DATA IN THIS EXERCISE:
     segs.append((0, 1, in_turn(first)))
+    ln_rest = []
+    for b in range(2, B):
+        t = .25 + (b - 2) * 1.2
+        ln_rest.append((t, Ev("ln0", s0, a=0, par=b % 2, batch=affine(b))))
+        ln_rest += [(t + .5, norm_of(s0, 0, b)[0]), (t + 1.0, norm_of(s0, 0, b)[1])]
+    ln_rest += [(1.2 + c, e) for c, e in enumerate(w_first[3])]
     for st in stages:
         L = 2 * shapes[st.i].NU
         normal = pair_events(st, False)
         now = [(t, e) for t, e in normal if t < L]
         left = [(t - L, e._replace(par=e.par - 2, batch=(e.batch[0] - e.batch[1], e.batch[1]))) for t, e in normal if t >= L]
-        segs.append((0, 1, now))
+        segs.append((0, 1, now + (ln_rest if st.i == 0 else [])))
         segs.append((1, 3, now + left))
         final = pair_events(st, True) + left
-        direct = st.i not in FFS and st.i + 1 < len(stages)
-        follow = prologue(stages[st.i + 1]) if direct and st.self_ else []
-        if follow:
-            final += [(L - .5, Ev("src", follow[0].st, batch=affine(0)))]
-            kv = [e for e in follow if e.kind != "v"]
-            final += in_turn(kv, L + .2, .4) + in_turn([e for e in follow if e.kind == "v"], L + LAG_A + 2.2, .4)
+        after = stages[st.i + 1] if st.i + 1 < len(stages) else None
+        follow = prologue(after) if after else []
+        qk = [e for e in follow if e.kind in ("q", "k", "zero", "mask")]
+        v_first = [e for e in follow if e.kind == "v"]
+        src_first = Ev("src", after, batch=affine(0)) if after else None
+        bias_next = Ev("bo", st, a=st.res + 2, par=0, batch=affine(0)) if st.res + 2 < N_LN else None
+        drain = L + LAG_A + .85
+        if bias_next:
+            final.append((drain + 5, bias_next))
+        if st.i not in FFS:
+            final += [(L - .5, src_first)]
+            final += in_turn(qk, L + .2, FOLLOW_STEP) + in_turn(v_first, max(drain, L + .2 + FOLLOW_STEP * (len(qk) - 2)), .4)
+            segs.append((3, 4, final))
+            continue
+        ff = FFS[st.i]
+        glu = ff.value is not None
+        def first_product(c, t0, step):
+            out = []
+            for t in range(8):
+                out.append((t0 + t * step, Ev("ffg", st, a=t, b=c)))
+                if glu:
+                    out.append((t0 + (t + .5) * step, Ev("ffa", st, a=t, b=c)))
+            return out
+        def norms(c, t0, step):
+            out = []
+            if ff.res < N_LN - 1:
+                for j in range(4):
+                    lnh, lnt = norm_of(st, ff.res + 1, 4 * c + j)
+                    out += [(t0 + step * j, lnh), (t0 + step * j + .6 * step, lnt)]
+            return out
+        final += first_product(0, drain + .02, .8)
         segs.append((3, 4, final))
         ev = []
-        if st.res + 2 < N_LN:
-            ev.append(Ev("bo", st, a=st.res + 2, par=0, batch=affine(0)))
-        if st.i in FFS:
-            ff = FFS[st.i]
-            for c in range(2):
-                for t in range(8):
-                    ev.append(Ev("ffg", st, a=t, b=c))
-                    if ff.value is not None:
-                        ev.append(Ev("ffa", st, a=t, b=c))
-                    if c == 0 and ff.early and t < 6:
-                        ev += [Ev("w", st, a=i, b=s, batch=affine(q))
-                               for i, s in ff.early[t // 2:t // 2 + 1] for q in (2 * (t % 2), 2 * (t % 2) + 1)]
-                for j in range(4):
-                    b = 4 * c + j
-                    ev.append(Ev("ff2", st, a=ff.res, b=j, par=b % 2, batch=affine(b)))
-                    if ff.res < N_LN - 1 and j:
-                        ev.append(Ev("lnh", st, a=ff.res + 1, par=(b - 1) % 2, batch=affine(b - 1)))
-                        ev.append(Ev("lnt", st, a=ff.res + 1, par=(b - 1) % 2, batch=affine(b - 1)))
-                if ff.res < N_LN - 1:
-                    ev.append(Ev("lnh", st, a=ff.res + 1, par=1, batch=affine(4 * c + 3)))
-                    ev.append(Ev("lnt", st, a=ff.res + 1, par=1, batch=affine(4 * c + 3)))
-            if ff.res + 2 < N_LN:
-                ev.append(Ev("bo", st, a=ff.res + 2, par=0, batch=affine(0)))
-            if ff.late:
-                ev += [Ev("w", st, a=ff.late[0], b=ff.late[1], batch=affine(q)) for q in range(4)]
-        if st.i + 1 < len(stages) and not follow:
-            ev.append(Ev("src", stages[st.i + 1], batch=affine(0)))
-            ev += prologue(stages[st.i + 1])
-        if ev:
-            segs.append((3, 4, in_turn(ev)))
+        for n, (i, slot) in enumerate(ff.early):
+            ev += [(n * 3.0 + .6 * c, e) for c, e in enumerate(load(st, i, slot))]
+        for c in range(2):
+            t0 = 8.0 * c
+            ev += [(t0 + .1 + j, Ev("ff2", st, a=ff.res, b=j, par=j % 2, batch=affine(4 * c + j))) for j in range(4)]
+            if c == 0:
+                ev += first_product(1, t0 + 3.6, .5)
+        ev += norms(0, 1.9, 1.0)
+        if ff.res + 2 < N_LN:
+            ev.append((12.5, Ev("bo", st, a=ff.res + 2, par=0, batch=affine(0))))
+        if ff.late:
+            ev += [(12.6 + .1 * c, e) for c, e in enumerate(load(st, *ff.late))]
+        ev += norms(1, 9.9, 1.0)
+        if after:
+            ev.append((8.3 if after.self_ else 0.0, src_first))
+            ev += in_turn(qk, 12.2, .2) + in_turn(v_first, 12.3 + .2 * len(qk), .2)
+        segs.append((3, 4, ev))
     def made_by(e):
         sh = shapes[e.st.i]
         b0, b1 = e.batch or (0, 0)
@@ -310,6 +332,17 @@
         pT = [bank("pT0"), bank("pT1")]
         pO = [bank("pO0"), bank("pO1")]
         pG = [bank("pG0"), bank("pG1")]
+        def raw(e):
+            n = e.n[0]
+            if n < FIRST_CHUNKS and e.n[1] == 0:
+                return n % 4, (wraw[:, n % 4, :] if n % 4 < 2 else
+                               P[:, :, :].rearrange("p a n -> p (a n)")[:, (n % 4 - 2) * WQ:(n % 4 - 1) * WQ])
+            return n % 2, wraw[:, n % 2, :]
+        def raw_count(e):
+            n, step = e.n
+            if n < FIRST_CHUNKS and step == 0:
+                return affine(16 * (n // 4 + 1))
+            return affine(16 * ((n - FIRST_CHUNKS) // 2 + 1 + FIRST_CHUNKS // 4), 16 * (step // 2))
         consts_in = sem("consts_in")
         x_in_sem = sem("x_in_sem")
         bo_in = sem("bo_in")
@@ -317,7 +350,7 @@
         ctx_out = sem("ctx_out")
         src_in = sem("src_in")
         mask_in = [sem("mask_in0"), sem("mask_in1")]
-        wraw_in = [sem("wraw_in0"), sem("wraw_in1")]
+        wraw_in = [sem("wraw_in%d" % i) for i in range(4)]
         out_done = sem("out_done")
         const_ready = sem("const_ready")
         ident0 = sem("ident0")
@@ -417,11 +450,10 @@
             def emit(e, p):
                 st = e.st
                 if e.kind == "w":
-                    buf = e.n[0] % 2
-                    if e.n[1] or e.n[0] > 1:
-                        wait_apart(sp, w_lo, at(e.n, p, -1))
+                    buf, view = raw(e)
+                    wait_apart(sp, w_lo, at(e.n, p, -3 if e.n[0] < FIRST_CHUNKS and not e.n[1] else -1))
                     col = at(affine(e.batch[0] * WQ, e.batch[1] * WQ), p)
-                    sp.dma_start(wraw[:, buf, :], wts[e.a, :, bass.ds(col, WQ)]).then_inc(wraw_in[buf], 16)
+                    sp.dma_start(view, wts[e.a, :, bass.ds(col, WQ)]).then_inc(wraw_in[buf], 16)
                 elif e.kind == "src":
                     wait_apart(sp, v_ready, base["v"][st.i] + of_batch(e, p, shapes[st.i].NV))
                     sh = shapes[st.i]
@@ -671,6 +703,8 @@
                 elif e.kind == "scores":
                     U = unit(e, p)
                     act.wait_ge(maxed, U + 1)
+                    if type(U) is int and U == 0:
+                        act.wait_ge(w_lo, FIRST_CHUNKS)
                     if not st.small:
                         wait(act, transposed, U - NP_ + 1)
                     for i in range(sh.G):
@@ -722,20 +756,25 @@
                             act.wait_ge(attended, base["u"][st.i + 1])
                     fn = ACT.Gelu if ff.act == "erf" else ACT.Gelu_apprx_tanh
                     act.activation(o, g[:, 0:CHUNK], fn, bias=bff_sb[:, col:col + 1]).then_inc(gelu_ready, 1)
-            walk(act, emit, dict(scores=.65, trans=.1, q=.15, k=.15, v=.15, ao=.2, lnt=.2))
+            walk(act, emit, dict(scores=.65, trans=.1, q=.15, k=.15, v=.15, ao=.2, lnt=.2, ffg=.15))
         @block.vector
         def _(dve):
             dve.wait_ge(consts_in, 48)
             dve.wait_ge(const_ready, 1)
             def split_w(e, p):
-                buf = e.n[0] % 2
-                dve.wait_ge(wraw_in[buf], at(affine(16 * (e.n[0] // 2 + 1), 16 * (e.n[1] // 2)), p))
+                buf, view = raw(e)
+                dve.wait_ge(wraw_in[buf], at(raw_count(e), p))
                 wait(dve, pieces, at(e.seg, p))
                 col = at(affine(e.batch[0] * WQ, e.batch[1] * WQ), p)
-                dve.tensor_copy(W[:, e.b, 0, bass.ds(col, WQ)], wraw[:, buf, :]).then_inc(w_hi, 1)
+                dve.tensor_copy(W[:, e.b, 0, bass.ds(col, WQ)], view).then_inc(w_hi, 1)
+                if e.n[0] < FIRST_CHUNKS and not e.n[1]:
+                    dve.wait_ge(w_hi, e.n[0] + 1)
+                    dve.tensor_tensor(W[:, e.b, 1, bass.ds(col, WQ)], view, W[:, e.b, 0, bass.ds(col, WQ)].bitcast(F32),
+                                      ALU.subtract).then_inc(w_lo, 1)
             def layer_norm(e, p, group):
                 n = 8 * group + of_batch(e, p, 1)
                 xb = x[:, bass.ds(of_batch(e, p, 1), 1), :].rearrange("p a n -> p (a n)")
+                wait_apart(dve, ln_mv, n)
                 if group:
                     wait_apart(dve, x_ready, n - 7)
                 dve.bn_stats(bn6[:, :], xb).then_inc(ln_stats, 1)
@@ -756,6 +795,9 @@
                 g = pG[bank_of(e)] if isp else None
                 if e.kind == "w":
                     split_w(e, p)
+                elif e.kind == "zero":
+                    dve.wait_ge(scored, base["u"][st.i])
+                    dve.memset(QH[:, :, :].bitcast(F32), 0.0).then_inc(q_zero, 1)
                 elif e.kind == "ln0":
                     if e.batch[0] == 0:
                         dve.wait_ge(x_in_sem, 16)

DIRECTIONS FOR THIS TASK:
Write out word for word only the lines from the start of the entries down to the line with "0 else [])))", please, including both ends.

PROBLEM SOLUTION:
     segs.append((0, 1, in_turn(first)))
+    ln_rest = []
+    for b in range(2, B):
+        t = .25 + (b - 2) * 1.2
+        ln_rest.append((t, Ev("ln0", s0, a=0, par=b % 2, batch=affine(b))))
+        ln_rest += [(t + .5, norm_of(s0, 0, b)[0]), (t + 1.0, norm_of(s0, 0, b)[1])]
+    ln_rest += [(1.2 + c, e) for c, e in enumerate(w_first[3])]
     for st in stages:
         L = 2 * shapes[st.i].NU
         normal = pair_events(st, False)
         now = [(t, e) for t, e in normal if t < L]
         left = [(t - L, e._replace(par=e.par - 2, batch=(e.batch[0] - e.batch[1], e.batch[1]))) for t, e in normal if t >= L]
-        segs.append((0, 1, now))
+        segs.append((0, 1, now + (ln_rest if st.i == 0 else [])))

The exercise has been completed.